WHAT THE TASK REQUIRES:
As the answer, set down the lines below from the one containing "- a new gap" through the one containing "### Why the", exactly and inclusively, and no others.

[Extracted data entries]
--

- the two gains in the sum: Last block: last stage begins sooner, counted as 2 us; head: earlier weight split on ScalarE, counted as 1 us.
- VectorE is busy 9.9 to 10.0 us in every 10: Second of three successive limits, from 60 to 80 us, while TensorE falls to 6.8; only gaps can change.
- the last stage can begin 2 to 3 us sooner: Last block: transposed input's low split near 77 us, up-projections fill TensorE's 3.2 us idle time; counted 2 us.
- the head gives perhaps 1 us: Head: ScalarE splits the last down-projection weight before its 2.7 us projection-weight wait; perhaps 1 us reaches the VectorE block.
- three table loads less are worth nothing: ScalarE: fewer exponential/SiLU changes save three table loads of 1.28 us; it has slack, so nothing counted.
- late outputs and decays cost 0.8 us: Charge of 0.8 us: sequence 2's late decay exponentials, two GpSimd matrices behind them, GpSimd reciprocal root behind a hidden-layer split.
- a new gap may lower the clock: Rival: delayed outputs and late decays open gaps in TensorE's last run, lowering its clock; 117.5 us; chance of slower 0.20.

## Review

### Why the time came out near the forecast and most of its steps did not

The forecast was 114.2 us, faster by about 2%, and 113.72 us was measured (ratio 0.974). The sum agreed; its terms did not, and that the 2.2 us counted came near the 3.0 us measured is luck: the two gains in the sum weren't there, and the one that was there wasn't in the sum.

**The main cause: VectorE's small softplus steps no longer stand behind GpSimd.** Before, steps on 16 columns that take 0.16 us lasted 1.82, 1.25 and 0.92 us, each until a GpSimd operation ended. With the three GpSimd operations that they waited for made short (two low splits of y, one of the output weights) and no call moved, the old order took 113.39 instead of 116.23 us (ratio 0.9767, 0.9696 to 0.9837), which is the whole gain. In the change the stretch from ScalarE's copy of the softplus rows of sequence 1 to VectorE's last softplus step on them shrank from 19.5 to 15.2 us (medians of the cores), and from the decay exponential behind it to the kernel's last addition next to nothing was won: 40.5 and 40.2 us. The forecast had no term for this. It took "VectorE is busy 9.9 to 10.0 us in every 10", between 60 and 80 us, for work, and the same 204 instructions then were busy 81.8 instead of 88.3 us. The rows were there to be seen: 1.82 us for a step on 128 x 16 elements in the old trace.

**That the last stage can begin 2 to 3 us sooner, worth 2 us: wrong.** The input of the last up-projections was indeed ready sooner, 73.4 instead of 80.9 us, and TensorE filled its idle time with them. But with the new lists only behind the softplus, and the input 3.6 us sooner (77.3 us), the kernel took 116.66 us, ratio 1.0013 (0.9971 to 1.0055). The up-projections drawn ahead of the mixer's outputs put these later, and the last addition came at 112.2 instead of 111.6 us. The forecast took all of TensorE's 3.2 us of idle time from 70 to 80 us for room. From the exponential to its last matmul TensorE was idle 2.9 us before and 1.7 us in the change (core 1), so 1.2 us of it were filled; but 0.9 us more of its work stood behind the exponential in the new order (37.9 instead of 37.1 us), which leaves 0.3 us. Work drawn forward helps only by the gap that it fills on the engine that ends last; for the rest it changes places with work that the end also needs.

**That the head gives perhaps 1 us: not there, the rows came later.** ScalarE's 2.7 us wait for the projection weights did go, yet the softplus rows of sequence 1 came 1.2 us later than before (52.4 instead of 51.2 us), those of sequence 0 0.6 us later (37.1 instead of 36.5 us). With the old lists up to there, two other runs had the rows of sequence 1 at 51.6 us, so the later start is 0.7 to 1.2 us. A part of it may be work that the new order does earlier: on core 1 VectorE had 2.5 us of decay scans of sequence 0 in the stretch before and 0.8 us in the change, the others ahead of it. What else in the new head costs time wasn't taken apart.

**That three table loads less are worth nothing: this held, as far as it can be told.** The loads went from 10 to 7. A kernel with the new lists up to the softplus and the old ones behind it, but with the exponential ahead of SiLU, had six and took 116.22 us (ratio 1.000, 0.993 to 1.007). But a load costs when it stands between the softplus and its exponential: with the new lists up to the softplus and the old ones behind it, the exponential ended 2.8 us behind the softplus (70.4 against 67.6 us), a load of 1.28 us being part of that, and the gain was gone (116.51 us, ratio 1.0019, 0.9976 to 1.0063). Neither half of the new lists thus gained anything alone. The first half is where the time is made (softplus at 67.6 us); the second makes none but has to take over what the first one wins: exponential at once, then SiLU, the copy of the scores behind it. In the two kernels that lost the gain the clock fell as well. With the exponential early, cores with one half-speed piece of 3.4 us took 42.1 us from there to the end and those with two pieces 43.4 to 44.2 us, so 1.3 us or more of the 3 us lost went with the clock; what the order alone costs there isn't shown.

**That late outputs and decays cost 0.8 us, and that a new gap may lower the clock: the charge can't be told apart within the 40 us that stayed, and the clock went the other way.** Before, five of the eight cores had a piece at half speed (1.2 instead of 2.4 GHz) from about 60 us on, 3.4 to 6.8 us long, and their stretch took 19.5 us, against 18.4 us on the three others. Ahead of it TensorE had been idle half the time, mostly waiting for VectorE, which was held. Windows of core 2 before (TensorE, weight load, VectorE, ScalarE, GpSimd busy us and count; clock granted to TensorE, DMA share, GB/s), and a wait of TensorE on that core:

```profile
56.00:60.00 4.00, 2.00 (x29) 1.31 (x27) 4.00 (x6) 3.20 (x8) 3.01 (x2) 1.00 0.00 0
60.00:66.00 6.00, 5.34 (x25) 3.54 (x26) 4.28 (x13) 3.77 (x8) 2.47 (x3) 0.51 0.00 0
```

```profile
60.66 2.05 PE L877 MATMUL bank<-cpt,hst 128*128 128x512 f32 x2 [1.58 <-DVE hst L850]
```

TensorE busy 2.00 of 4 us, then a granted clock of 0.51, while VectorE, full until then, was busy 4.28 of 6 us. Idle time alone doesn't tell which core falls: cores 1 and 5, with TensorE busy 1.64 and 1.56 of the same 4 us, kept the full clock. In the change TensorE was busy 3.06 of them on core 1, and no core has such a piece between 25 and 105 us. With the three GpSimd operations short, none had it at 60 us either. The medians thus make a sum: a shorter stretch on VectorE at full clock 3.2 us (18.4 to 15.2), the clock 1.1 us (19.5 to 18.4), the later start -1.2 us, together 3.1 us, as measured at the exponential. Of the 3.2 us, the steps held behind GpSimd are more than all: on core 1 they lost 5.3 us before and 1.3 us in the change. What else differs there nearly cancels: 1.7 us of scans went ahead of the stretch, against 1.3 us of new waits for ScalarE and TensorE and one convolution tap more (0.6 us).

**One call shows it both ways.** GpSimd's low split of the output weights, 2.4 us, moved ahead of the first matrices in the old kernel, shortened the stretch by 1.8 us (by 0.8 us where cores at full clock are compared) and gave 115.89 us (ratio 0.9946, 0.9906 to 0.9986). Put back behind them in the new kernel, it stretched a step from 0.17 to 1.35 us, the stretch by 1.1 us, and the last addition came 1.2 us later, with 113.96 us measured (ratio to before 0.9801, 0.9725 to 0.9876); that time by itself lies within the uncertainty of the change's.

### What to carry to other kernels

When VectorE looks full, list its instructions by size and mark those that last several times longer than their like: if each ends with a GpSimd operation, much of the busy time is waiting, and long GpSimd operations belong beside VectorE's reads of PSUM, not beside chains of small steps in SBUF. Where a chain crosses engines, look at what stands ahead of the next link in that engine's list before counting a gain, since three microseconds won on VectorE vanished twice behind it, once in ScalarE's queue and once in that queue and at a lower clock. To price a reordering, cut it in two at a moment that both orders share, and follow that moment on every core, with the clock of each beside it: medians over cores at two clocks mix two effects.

--

WRITTEN ANSWER:
- a new gap may lower the clock: Rival: delayed outputs and late decays open gaps in TensorE's last run, lowering its clock; 117.5 us; chance of slower 0.20.

## Review

### Why the time came out near the forecast and most of its steps did not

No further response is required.